> **WHAT YOU WILL DO**
Would you print each of the entries below precisely as given?

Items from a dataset
--- START ---
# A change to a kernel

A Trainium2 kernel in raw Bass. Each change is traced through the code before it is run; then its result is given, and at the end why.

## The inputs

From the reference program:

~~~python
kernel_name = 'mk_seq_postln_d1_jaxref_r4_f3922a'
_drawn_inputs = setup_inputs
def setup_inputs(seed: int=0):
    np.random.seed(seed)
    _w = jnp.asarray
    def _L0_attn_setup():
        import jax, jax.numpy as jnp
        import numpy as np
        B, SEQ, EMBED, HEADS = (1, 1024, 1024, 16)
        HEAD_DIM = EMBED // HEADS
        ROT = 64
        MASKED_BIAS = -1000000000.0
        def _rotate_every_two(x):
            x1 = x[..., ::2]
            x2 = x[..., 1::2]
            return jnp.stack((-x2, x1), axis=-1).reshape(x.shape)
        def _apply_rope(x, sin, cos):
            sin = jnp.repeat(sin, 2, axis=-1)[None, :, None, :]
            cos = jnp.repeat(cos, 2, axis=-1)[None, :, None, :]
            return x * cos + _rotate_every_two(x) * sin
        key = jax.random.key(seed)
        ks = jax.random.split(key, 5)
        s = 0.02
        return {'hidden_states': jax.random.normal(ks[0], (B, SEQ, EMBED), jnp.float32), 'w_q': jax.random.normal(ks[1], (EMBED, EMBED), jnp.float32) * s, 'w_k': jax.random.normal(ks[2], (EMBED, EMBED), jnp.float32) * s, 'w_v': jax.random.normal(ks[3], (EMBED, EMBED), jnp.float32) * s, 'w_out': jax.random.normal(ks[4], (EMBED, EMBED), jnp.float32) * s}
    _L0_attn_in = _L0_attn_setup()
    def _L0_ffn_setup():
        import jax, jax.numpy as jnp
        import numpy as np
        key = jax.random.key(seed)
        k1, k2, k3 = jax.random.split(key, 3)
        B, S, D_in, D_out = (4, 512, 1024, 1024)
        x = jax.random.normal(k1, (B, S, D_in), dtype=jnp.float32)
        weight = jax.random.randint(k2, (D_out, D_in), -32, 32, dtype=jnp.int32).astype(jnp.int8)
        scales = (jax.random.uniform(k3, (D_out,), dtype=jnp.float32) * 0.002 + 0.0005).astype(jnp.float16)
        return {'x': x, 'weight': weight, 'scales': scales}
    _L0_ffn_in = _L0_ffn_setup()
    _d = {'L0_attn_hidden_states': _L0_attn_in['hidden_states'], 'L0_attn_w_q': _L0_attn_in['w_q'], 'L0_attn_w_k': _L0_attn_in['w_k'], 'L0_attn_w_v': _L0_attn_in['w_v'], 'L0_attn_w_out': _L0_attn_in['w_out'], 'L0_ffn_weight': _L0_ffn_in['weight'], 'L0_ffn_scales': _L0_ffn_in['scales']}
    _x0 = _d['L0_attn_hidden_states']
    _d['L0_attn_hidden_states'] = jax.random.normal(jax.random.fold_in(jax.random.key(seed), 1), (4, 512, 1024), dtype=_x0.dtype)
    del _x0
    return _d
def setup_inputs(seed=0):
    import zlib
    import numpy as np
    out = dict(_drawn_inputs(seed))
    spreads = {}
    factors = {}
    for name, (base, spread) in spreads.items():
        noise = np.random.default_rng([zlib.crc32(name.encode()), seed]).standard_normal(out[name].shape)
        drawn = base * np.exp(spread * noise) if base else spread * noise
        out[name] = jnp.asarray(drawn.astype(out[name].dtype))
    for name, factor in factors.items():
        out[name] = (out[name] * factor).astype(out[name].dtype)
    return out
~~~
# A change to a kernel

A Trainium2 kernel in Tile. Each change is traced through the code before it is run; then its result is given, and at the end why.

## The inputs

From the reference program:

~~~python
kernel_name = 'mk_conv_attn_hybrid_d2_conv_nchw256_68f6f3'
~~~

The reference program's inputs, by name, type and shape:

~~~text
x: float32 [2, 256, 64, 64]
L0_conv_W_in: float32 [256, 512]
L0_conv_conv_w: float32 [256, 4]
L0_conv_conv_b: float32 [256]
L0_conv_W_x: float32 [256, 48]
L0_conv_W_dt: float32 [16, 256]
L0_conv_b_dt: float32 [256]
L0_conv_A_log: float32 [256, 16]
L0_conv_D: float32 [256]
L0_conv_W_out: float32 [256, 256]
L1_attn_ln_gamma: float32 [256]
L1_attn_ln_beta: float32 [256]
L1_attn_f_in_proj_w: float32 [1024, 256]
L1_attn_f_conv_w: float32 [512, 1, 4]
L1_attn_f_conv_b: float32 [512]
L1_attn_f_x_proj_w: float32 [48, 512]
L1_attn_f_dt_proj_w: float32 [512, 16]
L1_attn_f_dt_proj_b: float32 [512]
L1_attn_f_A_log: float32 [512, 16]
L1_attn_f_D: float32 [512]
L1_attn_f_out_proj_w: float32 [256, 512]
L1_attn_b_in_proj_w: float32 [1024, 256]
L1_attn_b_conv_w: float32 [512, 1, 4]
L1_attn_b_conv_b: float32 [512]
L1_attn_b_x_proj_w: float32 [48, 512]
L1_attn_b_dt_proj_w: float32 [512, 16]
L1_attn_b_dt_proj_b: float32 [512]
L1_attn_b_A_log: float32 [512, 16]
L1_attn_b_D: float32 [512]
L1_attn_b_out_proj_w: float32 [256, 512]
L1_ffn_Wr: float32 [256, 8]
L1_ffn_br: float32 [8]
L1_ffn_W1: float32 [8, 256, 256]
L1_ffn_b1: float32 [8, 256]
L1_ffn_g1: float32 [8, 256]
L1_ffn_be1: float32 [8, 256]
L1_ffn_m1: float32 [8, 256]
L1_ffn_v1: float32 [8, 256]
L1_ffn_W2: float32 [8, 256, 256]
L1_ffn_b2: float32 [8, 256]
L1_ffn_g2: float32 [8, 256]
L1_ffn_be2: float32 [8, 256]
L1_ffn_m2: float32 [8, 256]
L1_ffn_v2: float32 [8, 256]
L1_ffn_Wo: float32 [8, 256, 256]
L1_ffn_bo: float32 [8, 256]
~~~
--- END ---
> **EXPECTED ANSWER**
# A change to a kernel

A Trainium2 kernel in raw Bass. Each change is traced through the code before it is run; then its result is given, and at the end why.

## The inputs

From the reference program:

~~~python
kernel_name = 'mk_seq_postln_d1_jaxref_r4_f3922a'
_drawn_inputs = setup_inputs
def setup_inputs(seed: int=0):
    np.random.seed(seed)
    _w = jnp.asarray
    def _L0_attn_setup():
        import jax, jax.numpy as jnp
        import numpy as np
        B, SEQ, EMBED, HEADS = (1, 1024, 1024, 16)
        HEAD_DIM = EMBED // HEADS
        ROT = 64
        MASKED_BIAS = -1000000000.0
        def _rotate_every_two(x):
            x1 = x[..., ::2]
            x2 = x[..., 1::2]
            return jnp.stack((-x2, x1), axis=-1).reshape(x.shape)
        def _apply_rope(x, sin, cos):
            sin = jnp.repeat(sin, 2, axis=-1)[None, :, None, :]
            cos = jnp.repeat(cos, 2, axis=-1)[None, :, None, :]
            return x * cos + _rotate_every_two(x) * sin
        key = jax.random.key(seed)
        ks = jax.random.split(key, 5)
        s = 0.02
        return {'hidden_states': jax.random.normal(ks[0], (B, SEQ, EMBED), jnp.float32), 'w_q': jax.random.normal(ks[1], (EMBED, EMBED), jnp.float32) * s, 'w_k': jax.random.normal(ks[2], (EMBED, EMBED), jnp.float32) * s, 'w_v': jax.random.normal(ks[3], (EMBED, EMBED), jnp.float32) * s, 'w_out': jax.random.normal(ks[4], (EMBED, EMBED), jnp.float32) * s}
    _L0_attn_in = _L0_attn_setup()
    def _L0_ffn_setup():
        import jax, jax.numpy as jnp
        import numpy as np
        key = jax.random.key(seed)
        k1, k2, k3 = jax.random.split(key, 3)
        B, S, D_in, D_out = (4, 512, 1024, 1024)
        x = jax.random.normal(k1, (B, S, D_in), dtype=jnp.float32)
        weight = jax.random.randint(k2, (D_out, D_in), -32, 32, dtype=jnp.int32).astype(jnp.int8)
        scales = (jax.random.uniform(k3, (D_out,), dtype=jnp.float32) * 0.002 + 0.0005).astype(jnp.float16)
        return {'x': x, 'weight': weight, 'scales': scales}
    _L0_ffn_in = _L0_ffn_setup()
    _d = {'L0_attn_hidden_states': _L0_attn_in['hidden_states'], 'L0_attn_w_q': _L0_attn_in['w_q'], 'L0_attn_w_k': _L0_attn_in['w_k'], 'L0_attn_w_v': _L0_attn_in['w_v'], 'L0_attn_w_out': _L0_attn_in['w_out'], 'L0_ffn_weight': _L0_ffn_in['weight'], 'L0_ffn_scales': _L0_ffn_in['scales']}
    _x0 = _d['L0_attn_hidden_states']
    _d['L0_attn_hidden_states'] = jax.random.normal(jax.random.fold_in(jax.random.key(seed), 1), (4, 512, 1024), dtype=_x0.dtype)
    del _x0
    return _d
def setup_inputs(seed=0):
    import zlib
    import numpy as np
    out = dict(_drawn_inputs(seed))
    spreads = {}
    factors = {}
    for name, (base, spread) in spreads.items():
        noise = np.random.default_rng([zlib.crc32(name.encode()), seed]).standard_normal(out[name].shape)
        drawn = base * np.exp(spread * noise) if base else spread * noise
        out[name] = jnp.asarray(drawn.astype(out[name].dtype))
    for name, factor in factors.items():
        out[name] = (out[name] * factor).astype(out[name].dtype)
    return out
~~~
# A change to a kernel

A Trainium2 kernel in Tile. Each change is traced through the code before it is run; then its result is given, and at the end why.

## The inputs

From the reference program:

~~~python
kernel_name = 'mk_conv_attn_hybrid_d2_conv_nchw256_68f6f3'
~~~

The reference program's inputs, by name, type and shape:

~~~text
x: float32 [2, 256, 64, 64]
L0_conv_W_in: float32 [256, 512]
L0_conv_conv_w: float32 [256, 4]
L0_conv_conv_b: float32 [256]
L0_conv_W_x: float32 [256, 48]
L0_conv_W_dt: float32 [16, 256]
L0_conv_b_dt: float32 [256]
L0_conv_A_log: float32 [256, 16]
L0_conv_D: float32 [256]
L0_conv_W_out: float32 [256, 256]
L1_attn_ln_gamma: float32 [256]
L1_attn_ln_beta: float32 [256]
L1_attn_f_in_proj_w: float32 [1024, 256]
L1_attn_f_conv_w: float32 [512, 1, 4]
L1_attn_f_conv_b: float32 [512]
L1_attn_f_x_proj_w: float32 [48, 512]
L1_attn_f_dt_proj_w: float32 [512, 16]
L1_attn_f_dt_proj_b: float32 [512]
L1_attn_f_A_log: float32 [512, 16]
L1_attn_f_D: float32 [512]
L1_attn_f_out_proj_w: float32 [256, 512]
L1_attn_b_in_proj_w: float32 [1024, 256]
L1_attn_b_conv_w: float32 [512, 1, 4]
L1_attn_b_conv_b: float32 [512]
L1_attn_b_x_proj_w: float32 [48, 512]
L1_attn_b_dt_proj_w: float32 [512, 16]
L1_attn_b_dt_proj_b: float32 [512]
L1_attn_b_A_log: float32 [512, 16]
L1_attn_b_D: float32 [512]
L1_attn_b_out_proj_w: float32 [256, 512]
L1_ffn_Wr: float32 [256, 8]
L1_ffn_br: float32 [8]
L1_ffn_W1: float32 [8, 256, 256]
L1_ffn_b1: float32 [8, 256]
L1_ffn_g1: float32 [8, 256]
L1_ffn_be1: float32 [8, 256]
L1_ffn_m1: float32 [8, 256]
L1_ffn_v1: float32 [8, 256]
L1_ffn_W2: float32 [8, 256, 256]
L1_ffn_b2: float32 [8, 256]
L1_ffn_g2: float32 [8, 256]
L1_ffn_be2: float32 [8, 256]
L1_ffn_m2: float32 [8, 256]
L1_ffn_v2: float32 [8, 256]
L1_ffn_Wo: float32 [8, 256, 256]
L1_ffn_bo: float32 [8, 256]
~~~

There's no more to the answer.